Delphine Seyrig & Maria Schneider sur le tournage du film documentaire Sois belle et tais-toi - 1976 |
Delphine Seyrig est née au Liban en 1932. «Dans la plus belle lumière du monde», dit-elle. De l'enfance protestante, de la culture, du ciel rose du mont Liban et de Balbek sont venus l'intelligence de l'art et de la vie, la grâce austère du maintien, la loyauté absolue, le dégoût presque traumatique du mensonge, etc. Le reste, c'est elle seule. Mais «elle», qui c'est ? On a calculé qu'il faudrait des centaines de pages pour décrire rigoureusement le pas de l'homme, et dans ses causes musculaires, nerveuses, et dans ses efforts. Combien faudrait-il de pages pour décrire un sourire, un regard, l'inflexion d'une voix ? Mille ? Tout ce que je peux faire, c'est vous donner envie d'imaginer à votre guise la femme qui se nomme ainsi : Delphine Seyrig. [...]
Ce visage maigre - en dehors de toute mode - sur lequel est posé le sourire de l'humour universel, ou de l'intelligence - c'est pareil -, il est aussi imprévisible que celui d'une inconnue de la rue. Et cela, chaque fois qu'on la revoit. c'est ce qu'elle appelle varier. «Je ne crois pas aux "emplois ". On varie quand on peut varier... Ce qu'on appelle l'emploi, c'est une disponibilité entière. »
Nous en arrivons au dernier départage entre elle et les autres : la façon de parler : «On dit que j'ai une drôle de façon de parler, c'est bien vrai, j'ai une drôle de façon de parler, mais c'est ma façon de parler dans la vie.» C'est vrai : entre la comédienne et celle qui parle au petit garçon qui habite la maison, aucun décalage. Je trouve une image et je vous la donne : elle parle comme quelqu'un qui vient d'apprendre le français mais qui n'en aurait aucune habitude et qui éprouverait un plaisir extrême, physique, à le parler. On dirait qu'elle vient de finir de manger un fruit, que sa bouche en est encore tout humectée et que c'est dans cette fraîcheur, douce, aigre, verte, estivale que les mots se forment, et les phrases, et les discours, et qu'ils nous arrivent dans un rajeunissement unique.

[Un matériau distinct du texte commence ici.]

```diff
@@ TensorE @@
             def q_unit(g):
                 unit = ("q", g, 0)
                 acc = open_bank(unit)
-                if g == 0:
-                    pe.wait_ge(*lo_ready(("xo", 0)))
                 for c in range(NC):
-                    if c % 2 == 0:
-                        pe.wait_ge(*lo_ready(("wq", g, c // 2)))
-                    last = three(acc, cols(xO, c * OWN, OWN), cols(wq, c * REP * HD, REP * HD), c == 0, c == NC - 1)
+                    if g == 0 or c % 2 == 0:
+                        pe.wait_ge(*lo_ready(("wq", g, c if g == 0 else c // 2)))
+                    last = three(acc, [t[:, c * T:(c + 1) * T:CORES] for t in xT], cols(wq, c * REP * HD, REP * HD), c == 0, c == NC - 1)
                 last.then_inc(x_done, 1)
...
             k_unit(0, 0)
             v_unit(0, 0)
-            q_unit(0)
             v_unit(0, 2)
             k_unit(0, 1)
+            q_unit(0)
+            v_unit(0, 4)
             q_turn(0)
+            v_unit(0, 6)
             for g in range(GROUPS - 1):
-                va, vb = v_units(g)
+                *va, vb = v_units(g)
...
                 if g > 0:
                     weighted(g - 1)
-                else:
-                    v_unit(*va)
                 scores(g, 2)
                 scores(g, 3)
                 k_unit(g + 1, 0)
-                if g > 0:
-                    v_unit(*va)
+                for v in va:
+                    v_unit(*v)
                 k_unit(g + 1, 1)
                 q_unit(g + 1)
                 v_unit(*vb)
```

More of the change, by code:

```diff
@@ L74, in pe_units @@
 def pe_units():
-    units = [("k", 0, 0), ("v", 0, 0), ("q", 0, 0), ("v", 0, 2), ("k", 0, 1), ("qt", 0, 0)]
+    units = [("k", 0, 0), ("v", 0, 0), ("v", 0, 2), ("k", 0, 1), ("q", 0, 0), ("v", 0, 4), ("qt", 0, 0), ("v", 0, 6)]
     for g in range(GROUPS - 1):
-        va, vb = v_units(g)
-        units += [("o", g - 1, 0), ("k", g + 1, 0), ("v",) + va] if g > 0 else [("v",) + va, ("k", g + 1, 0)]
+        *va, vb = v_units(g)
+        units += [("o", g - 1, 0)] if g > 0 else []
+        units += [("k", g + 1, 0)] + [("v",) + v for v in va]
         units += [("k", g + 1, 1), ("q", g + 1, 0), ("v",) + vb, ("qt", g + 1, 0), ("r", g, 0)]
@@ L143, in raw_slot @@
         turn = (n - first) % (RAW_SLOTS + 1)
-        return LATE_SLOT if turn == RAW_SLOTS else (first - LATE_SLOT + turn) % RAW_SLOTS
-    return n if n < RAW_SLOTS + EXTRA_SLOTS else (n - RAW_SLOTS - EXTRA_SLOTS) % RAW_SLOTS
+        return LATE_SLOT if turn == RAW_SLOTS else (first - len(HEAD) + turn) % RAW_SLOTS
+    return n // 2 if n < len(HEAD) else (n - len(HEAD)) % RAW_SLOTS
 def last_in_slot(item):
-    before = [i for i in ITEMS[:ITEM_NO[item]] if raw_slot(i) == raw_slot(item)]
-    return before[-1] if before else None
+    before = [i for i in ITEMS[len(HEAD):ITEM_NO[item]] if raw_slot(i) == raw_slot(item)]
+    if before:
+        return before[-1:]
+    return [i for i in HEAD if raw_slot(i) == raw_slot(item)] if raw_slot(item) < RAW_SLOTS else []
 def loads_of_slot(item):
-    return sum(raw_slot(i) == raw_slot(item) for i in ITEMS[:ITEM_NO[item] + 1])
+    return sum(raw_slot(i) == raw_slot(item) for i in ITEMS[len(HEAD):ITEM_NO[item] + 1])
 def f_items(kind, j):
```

Pour ma part, j'aurais pu l'engager sur sa seule voix au téléphone, sans la voir. Il y en a qui ne la supportent pas, de moins en moins à vrai dire. Il y en a d'autres qui en sont intoxiqués. Moi : avant qu'ils soient distribués «j'entends» tous mes textes lus par Delphine.
Cette voix irréaliste, cette ponctuation absolument imprévisible et qui va à l'encontre de toute règle, c'est aussi Delphine Seyrig. [...]
In «Outside», POL 1984. Première parution dans «Vogue», 1969.
— Marguerite Duras ( Libération du 17 octobre 1990 ).